Exercise materials Block Start
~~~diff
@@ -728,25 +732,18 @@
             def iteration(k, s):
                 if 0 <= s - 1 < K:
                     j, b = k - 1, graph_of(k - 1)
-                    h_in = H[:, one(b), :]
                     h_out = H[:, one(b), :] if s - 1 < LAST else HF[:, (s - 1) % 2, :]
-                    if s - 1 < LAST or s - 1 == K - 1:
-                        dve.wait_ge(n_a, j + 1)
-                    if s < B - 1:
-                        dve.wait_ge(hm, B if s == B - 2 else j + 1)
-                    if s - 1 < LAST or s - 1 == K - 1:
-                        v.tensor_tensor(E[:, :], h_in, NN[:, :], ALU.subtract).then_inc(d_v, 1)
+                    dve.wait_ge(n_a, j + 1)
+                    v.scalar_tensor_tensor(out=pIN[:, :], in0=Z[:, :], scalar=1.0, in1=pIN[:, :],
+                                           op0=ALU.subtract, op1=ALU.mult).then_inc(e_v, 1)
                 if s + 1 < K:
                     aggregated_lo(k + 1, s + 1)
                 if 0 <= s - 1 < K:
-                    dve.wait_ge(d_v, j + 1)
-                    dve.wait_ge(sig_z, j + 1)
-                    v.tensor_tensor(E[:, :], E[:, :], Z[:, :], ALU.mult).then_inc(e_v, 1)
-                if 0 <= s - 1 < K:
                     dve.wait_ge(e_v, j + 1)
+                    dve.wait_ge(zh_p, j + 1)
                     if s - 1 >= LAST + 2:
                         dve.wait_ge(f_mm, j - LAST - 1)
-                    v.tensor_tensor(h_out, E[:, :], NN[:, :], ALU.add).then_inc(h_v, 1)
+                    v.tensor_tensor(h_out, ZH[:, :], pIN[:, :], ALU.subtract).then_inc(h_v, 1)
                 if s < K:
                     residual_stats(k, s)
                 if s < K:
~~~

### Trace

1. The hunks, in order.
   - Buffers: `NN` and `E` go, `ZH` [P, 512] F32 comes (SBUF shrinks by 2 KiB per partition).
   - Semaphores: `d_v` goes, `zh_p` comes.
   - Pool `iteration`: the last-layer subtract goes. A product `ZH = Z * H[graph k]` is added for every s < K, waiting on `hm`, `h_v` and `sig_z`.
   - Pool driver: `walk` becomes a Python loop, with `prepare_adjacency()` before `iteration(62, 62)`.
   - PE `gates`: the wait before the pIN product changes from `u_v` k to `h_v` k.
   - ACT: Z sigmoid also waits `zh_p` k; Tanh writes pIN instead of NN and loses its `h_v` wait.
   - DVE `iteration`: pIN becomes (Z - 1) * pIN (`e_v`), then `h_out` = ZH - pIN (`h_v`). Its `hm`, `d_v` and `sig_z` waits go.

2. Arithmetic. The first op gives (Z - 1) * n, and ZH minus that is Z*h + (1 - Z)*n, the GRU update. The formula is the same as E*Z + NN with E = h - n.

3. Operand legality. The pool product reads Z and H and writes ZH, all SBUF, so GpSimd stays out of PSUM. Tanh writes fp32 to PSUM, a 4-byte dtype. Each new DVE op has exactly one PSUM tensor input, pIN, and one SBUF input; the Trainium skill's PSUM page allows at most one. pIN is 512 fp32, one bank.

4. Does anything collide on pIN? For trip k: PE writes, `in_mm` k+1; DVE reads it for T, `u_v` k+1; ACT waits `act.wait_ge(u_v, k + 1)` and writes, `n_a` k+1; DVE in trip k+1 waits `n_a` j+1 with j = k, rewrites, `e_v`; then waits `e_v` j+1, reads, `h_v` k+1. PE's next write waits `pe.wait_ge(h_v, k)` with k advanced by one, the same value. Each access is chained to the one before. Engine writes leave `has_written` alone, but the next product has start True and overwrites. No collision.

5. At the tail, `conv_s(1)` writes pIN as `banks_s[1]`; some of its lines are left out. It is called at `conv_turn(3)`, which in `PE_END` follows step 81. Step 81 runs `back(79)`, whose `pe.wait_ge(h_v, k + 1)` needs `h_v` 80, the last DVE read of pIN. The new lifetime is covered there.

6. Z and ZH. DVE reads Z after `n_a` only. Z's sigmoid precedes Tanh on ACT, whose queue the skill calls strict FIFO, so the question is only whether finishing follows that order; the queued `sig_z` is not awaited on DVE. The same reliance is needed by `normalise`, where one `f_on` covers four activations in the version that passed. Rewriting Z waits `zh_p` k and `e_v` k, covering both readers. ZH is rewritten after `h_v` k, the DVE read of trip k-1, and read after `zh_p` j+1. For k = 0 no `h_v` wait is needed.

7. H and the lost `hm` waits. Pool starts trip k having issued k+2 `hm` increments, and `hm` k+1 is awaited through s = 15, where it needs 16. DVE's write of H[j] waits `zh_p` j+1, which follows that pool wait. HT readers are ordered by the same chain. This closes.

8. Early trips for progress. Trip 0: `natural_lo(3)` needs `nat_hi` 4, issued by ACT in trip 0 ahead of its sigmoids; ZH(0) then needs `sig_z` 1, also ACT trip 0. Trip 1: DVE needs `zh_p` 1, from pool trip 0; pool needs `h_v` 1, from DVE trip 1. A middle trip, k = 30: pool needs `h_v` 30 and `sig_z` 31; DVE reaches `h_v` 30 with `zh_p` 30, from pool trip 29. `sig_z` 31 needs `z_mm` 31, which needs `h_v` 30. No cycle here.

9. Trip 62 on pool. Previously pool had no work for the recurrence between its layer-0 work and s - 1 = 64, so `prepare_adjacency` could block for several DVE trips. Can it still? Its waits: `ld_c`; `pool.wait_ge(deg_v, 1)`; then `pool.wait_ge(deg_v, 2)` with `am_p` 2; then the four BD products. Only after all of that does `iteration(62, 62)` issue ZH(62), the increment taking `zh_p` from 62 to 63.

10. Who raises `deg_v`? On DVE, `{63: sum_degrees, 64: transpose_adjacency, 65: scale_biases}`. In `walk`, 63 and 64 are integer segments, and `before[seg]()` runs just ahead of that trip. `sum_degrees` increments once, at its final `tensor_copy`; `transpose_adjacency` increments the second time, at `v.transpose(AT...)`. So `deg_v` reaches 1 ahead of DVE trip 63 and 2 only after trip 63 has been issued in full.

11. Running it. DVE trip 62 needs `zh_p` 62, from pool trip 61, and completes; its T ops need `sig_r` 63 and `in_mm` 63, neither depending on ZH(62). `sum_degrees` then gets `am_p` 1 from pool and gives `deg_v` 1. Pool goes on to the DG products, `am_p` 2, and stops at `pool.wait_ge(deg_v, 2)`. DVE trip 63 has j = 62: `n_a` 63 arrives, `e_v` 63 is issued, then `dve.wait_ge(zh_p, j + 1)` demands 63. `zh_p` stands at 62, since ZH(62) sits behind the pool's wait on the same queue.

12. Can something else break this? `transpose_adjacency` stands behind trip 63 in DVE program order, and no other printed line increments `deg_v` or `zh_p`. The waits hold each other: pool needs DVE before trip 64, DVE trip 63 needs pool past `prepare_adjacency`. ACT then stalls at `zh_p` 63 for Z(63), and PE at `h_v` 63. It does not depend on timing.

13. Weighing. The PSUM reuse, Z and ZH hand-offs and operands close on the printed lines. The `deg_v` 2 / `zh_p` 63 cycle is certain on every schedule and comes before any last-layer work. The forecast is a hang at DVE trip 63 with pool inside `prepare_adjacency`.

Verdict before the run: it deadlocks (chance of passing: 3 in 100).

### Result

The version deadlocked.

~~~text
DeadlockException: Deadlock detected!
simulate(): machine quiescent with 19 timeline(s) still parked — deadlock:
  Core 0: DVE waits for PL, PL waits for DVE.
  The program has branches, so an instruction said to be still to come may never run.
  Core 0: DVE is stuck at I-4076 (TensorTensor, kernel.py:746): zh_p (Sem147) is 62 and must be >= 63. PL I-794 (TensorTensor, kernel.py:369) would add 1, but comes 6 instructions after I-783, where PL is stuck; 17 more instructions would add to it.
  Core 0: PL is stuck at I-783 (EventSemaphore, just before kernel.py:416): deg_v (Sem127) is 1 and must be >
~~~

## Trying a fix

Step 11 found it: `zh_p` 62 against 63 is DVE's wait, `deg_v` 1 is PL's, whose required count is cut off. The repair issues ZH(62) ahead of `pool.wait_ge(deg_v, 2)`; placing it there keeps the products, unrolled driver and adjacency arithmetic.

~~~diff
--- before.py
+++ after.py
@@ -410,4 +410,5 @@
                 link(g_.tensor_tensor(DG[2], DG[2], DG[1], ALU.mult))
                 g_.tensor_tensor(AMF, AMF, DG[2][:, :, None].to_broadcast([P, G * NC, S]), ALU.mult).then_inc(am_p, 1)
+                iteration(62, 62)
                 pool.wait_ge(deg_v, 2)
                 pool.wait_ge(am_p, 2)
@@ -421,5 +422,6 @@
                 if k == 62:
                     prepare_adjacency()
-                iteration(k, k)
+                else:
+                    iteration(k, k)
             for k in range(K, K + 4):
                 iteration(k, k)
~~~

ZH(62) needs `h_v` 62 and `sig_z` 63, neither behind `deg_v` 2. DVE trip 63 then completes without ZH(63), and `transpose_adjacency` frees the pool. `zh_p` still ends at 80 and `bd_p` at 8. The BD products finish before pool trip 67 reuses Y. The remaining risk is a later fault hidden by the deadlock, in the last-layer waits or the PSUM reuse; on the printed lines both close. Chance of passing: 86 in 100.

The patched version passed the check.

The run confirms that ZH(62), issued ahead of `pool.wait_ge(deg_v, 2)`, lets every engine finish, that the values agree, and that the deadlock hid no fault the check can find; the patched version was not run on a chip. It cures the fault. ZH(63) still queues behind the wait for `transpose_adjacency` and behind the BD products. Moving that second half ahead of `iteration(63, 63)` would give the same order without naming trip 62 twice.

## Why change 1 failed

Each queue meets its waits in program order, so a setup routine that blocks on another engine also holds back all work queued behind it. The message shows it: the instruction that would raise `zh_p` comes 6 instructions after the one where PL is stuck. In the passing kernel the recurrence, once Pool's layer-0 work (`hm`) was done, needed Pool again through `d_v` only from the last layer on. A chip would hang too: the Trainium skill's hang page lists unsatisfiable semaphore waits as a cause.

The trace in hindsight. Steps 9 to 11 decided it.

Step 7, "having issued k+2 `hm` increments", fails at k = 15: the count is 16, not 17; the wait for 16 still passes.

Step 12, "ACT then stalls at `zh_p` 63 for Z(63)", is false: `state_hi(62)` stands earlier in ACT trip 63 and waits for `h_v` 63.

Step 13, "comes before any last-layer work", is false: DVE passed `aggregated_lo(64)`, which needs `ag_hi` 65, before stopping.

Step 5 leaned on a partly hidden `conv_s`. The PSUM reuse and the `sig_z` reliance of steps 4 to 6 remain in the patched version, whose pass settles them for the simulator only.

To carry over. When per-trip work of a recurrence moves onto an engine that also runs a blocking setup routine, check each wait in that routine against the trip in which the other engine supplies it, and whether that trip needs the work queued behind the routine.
Exercise materials Block End
_What to work on_
Using the data above, repeat exactly the lines that begin at the line with "is covered there." and end at the line with "7. H and the", both ends included.

_Response_
5. At the tail, `conv_s(1)` writes pIN as `banks_s[1]`; some of its lines are left out. It is called at `conv_turn(3)`, which in `PE_END` follows step 81. Step 81 runs `back(79)`, whose `pe.wait_ge(h_v, k + 1)` needs `h_v` 80, the last DVE read of pIN. The new lifetime is covered there.

6. Z and ZH. DVE reads Z after `n_a` only. Z's sigmoid precedes Tanh on ACT, whose queue the skill calls strict FIFO, so the question is only whether finishing follows that order; the queued `sig_z` is not awaited on DVE. The same reliance is needed by `normalise`, where one `f_on` covers four activations in the version that passed. Rewriting Z waits `zh_p` k and `e_v` k, covering both readers. ZH is rewritten after `h_v` k, the DVE read of trip k-1, and read after `zh_p` j+1. For k = 0 no `h_v` wait is needed.

7. H and the lost `hm` waits. Pool starts trip k having issued k+2 `hm` increments, and `hm` k+1 is awaited through s = 15, where it needs 16. DVE's write of H[j] waits `zh_p` j+1, which follows that pool wait. HT readers are ordered by the same chain. This closes.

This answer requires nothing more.